Al rugby se llega normalmente de la mano. Un padre, una madre, un amigo, alguien que seguramente haya jugado antes, sirve de enlace. Acompaña, explica las reglas, los códigos de comportamiento, escolta hasta el terreno de juego, tan sagrado en otros deportes y tan familiar en este. Si el invitado todavía está en edad de crecer, seguramente terminará cruzando la cal y jugando. Si ya ha pasado los años en los que no duelen los golpes, al menos quedará enganchado para el resto de la vida a este que, según dicen que dijo Churchill, es un deporte de hooligans jugado por caballeros.
Sea porque necesita cierto rito iniciático, sea por su tardía profesionalización o por la alargada sombra del fútbol, el deporte oval nunca ha tenido una afición masiva en España ni en casi ninguno de los países de habla hispana, con la notable excepción de Argentina. Eso nos ha dejado casi huérfanos de libros sobre el tema en nuestro idioma, y no es que al rugby le falten precisamente episodios célebres o rocambolescos.
Para paliar un poco este déficit, Fermín de la Calle nos propone en Con fina desobediencia (Libros del K.O.) un recorrido histórico muy a la manera de un tercer tiempo, donde corre la cerveza, se va secando el barro, se suelta la lengua y las anécdotas se amontonan unas sobre otras. Desde las leyendas sobre el origen del deporte hasta los mundiales más recientes, el libro da cuenta de este casi par de siglos en los que han cambiado jugadores, reglas y puntuación, pero permanece el espíritu. Lo hace de manera más o menos cronológica y con el ojo puesto sobre todo fuera de nuestras fronteras en el rugby de selecciones, siempre con cierta nostalgia por las giras internacionales de antaño, que recoge en la mejor parte del libro sin escatimar en detalles y entrando incluso en comentar los problemas políticos que tenían que salvar.

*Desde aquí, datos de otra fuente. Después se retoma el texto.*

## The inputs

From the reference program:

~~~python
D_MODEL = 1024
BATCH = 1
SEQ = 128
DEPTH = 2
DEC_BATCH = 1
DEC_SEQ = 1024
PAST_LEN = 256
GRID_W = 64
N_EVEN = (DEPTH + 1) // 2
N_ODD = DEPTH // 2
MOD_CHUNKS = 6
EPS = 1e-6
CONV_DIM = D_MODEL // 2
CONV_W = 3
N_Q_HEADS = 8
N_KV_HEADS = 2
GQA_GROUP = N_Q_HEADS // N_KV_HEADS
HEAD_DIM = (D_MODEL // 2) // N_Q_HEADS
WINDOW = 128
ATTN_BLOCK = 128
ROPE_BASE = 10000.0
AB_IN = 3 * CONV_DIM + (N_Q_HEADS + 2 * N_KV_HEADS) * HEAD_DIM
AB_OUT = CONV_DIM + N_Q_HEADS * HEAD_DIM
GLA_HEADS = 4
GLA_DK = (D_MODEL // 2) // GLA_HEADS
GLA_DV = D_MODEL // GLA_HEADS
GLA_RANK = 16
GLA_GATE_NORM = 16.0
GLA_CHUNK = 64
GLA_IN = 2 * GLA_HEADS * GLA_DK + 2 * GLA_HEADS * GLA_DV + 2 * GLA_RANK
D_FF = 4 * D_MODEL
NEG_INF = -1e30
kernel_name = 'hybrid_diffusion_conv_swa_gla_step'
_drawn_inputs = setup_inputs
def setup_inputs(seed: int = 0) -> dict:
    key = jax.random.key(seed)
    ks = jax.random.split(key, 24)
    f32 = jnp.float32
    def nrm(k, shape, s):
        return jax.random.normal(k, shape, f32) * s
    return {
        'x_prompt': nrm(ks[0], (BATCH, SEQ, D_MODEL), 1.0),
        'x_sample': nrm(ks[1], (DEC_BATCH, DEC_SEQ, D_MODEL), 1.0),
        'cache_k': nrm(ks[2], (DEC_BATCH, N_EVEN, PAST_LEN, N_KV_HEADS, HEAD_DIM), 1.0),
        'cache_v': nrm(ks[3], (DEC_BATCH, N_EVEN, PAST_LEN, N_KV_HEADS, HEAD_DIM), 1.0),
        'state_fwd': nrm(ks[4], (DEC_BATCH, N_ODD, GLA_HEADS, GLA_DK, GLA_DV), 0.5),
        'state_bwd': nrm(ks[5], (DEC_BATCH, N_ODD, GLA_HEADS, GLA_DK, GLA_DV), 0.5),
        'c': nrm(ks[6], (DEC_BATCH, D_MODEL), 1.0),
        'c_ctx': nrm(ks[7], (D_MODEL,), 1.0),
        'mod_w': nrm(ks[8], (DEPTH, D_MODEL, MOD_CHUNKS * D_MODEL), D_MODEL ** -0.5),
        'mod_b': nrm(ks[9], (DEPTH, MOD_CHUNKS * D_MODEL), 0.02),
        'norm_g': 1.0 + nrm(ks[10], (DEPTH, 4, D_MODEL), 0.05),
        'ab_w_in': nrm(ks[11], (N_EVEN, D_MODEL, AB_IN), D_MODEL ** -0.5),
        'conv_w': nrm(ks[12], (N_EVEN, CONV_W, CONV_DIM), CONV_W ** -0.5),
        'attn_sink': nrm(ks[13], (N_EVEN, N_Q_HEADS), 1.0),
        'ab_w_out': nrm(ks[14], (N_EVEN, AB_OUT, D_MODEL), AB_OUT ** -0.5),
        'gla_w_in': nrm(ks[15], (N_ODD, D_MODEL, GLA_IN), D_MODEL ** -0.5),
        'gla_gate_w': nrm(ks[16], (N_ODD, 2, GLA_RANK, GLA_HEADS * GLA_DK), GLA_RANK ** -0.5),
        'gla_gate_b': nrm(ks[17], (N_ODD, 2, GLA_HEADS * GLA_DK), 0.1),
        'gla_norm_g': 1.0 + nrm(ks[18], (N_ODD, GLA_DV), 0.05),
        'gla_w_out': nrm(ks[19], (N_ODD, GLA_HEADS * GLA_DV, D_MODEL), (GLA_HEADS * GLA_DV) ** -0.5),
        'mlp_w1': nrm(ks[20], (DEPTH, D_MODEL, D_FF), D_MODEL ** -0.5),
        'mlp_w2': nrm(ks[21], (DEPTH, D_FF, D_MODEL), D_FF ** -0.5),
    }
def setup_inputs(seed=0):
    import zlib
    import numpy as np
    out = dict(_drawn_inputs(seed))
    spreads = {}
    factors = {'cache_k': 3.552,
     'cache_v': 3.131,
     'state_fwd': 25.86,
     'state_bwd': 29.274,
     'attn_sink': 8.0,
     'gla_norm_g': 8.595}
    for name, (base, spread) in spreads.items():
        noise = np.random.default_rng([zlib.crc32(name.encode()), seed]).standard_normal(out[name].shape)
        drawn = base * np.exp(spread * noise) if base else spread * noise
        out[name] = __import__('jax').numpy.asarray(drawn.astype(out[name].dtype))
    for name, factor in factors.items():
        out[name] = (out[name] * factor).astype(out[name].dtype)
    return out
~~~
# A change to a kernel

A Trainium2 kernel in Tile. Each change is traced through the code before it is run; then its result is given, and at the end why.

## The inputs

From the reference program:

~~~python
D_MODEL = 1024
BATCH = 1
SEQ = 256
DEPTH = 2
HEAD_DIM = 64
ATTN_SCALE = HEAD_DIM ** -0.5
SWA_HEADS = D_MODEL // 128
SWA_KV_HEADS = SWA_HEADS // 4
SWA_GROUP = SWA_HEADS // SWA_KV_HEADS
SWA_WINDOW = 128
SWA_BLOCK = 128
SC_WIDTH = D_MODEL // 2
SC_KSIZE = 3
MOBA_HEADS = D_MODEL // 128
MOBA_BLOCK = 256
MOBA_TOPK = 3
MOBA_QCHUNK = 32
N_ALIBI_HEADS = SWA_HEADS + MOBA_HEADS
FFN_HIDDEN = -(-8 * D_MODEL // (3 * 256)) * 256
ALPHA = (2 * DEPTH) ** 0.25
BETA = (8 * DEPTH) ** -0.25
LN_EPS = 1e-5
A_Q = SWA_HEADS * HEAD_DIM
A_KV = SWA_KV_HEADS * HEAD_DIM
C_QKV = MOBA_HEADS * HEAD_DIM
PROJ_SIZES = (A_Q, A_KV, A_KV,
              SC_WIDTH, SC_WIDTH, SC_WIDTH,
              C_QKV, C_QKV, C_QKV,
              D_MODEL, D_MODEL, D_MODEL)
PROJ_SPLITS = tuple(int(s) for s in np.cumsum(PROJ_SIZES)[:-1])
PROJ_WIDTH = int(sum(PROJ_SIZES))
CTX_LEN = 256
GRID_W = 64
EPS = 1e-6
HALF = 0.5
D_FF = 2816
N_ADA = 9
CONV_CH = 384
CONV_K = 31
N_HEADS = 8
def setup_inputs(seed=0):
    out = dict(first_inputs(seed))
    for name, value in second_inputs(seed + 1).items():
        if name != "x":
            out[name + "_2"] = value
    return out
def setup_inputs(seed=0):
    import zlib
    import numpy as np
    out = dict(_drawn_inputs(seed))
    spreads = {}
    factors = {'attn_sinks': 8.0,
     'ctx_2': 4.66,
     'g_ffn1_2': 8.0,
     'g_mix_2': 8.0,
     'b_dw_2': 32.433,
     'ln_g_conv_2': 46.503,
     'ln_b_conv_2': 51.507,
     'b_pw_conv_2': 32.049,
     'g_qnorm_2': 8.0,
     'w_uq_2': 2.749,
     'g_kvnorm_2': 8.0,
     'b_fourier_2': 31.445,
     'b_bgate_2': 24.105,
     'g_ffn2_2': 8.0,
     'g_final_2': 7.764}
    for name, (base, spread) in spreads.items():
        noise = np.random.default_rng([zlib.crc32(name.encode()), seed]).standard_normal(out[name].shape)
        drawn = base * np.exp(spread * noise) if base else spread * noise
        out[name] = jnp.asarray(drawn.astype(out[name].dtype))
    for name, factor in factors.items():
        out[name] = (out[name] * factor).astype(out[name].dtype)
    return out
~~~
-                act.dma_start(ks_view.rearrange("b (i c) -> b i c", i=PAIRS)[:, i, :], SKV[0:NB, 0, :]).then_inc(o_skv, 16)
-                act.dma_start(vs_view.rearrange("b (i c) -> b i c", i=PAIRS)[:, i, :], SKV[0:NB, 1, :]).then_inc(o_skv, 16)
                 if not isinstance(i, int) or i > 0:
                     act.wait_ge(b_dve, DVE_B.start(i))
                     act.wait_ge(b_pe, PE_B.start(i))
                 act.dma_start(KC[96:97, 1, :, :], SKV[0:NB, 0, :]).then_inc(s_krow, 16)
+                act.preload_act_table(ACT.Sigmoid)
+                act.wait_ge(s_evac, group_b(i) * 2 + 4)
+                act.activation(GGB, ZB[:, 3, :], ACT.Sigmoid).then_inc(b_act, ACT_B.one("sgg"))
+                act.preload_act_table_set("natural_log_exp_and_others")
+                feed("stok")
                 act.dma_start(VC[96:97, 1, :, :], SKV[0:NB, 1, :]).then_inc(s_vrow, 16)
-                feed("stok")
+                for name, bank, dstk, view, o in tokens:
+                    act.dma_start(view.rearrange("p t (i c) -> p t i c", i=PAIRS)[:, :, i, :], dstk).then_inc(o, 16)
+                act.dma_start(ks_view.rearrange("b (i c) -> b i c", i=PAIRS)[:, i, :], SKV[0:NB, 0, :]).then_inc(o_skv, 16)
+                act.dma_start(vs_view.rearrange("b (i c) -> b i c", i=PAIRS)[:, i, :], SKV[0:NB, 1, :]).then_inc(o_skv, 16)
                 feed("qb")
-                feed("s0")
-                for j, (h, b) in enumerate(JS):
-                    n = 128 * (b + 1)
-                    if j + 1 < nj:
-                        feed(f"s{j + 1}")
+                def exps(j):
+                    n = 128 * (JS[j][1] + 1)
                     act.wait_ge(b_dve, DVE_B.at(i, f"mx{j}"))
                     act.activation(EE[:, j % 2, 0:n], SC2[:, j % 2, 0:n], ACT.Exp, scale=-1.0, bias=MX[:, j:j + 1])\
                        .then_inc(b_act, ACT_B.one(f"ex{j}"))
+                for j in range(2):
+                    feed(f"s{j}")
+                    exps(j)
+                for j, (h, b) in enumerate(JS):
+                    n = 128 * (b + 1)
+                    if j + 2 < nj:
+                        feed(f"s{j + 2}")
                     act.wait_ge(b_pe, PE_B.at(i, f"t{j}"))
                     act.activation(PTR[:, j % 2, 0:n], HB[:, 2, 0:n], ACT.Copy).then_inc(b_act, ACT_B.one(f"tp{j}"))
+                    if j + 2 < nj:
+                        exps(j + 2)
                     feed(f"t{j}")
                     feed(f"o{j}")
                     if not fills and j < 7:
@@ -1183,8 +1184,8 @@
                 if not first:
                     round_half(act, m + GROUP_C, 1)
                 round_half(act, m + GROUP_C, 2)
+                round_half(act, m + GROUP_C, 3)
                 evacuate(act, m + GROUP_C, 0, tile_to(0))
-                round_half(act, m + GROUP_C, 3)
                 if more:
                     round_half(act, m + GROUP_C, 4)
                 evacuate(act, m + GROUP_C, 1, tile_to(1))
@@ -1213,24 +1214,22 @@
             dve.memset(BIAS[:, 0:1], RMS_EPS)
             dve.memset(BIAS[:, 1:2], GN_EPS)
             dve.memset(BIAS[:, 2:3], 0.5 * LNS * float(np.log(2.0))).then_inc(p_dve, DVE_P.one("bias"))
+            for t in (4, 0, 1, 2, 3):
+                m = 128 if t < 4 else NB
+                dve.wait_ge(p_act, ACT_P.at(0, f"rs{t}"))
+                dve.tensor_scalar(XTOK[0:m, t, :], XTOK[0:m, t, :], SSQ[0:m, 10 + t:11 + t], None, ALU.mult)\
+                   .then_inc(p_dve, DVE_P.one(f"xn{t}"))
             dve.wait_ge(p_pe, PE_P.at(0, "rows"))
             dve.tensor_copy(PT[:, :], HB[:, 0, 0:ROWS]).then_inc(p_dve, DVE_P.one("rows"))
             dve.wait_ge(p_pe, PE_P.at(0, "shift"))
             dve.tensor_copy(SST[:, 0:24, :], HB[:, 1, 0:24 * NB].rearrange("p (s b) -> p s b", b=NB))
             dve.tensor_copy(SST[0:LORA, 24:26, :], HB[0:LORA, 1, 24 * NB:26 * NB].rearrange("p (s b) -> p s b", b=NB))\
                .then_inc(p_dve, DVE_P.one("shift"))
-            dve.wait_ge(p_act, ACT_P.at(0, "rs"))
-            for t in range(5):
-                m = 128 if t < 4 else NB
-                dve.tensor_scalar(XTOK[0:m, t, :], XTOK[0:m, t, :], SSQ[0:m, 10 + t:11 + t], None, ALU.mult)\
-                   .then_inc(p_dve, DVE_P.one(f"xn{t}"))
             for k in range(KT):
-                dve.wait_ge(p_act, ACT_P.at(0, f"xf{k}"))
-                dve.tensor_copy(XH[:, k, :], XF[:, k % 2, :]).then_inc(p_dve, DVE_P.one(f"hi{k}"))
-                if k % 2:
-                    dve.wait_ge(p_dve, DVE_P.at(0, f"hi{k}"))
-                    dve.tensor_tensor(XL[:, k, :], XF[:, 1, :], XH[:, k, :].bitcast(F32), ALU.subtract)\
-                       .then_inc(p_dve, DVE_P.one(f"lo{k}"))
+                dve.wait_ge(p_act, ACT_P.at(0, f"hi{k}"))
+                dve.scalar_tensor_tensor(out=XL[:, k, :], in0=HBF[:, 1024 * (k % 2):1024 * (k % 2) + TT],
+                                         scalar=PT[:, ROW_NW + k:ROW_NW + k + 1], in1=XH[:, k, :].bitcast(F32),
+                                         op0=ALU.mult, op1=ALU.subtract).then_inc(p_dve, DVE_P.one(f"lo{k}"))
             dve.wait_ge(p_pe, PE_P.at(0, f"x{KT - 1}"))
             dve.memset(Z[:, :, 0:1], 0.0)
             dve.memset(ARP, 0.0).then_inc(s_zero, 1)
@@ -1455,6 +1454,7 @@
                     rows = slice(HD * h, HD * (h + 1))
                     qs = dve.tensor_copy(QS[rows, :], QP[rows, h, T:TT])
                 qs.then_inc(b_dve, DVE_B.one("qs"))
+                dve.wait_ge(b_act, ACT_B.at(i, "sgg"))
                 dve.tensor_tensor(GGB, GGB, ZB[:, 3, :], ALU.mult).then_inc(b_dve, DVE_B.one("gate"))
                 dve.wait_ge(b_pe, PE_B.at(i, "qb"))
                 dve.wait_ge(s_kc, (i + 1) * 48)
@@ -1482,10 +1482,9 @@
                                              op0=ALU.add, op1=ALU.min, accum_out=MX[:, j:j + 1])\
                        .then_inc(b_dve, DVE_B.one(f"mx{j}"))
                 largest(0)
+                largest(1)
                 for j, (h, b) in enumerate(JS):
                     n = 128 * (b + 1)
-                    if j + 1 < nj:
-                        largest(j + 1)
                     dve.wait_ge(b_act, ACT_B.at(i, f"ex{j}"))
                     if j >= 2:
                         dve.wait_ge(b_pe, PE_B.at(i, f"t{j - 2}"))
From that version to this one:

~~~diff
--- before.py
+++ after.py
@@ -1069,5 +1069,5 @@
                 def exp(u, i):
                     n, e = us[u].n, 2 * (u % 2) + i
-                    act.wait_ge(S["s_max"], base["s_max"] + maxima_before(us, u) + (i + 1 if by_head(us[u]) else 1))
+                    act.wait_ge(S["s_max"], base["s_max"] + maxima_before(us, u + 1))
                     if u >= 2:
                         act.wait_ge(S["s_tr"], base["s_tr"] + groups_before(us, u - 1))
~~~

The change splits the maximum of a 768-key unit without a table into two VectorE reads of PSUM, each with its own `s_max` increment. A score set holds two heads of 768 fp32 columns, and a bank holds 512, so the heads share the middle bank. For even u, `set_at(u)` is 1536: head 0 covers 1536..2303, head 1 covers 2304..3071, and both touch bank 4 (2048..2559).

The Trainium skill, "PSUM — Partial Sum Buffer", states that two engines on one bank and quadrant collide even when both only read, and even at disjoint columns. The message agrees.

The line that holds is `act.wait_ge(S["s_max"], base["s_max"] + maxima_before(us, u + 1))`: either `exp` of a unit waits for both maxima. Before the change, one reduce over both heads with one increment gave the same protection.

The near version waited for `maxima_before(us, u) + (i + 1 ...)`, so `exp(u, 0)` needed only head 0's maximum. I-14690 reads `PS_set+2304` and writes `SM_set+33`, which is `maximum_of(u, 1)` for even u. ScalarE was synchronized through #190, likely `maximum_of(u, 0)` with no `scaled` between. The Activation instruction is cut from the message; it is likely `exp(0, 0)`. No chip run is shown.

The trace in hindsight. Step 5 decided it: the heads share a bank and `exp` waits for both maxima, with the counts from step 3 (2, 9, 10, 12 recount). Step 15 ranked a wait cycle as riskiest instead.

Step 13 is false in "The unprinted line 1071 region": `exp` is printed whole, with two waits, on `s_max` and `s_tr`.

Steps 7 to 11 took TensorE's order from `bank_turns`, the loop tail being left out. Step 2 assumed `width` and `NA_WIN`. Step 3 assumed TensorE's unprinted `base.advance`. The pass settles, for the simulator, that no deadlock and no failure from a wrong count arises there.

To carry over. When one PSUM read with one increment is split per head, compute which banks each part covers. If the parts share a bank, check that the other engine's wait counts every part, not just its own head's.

No conozco a Fermín de la Calle en persona, pero tengo que reconocer que he leído artículos suyos en infinidad de ocasiones. Diría que es casi imposible haber leído un poco sobre rugby en España en los últimos años y no haberse cruzado con su firma en más de una ocasión. Con fina desobediencia está tan bien escrito que no se nota, algo que tiene mérito. Vivimos en la época de la adjetivación excesiva y la grandilocuencia, parece que las grandes gestas deportivas del presente y el pasado tienen que ir acompañadas de un lenguaje igual de ampuloso y encendido. Pero al rugby eso no le va. El rugby es más del estilo que demuestra Cliff Morgan en la narración del que muchos consideran el mejor ensayo de la historia (Barbarians contra Nueva Zelanda, 1973). Pocas palabras, casi todo sustantivos, el punto justo de emoción en la voz y ningún adorno. Este texto bebe de ese espíritu, y creo que es una de las mejores cosas que se pueden decir de él (y de cualquiera).
Más allá de ello, los aficionados fieles encontrarán un enorme surtido de anécdotas y estoy por asegurar que más de una que desconocen, aunque también podrán saltarse las partes más obvias y más didácticas. Los neófitos puede que se verán abrumados por la gran cantidad de nombres, términos y lugares que son solo citados brevemente. Quizá ese sea uno de los mayores reparos que se le pueden poner al libro, que queda a medio camino entre un manual de iniciación y una biblia para entendidos. Eso y que podríamos discutir si la traducción de la expresión que da título al libro es la más apropiada en español para ese “with a fine disregard” con el que en Rugby recuerdan el momento en que, dice la leyenda, William Webb Ellis corrió por primera vez con el balón en las manos.
Con todo, los méritos pesan mucho más que los posibles desaciertos y sin duda hay que celebrar que el oval encuentre un sitio no solo en la madera húmeda de los pubs sino sobre las dignas tablas de las mejores estanterías.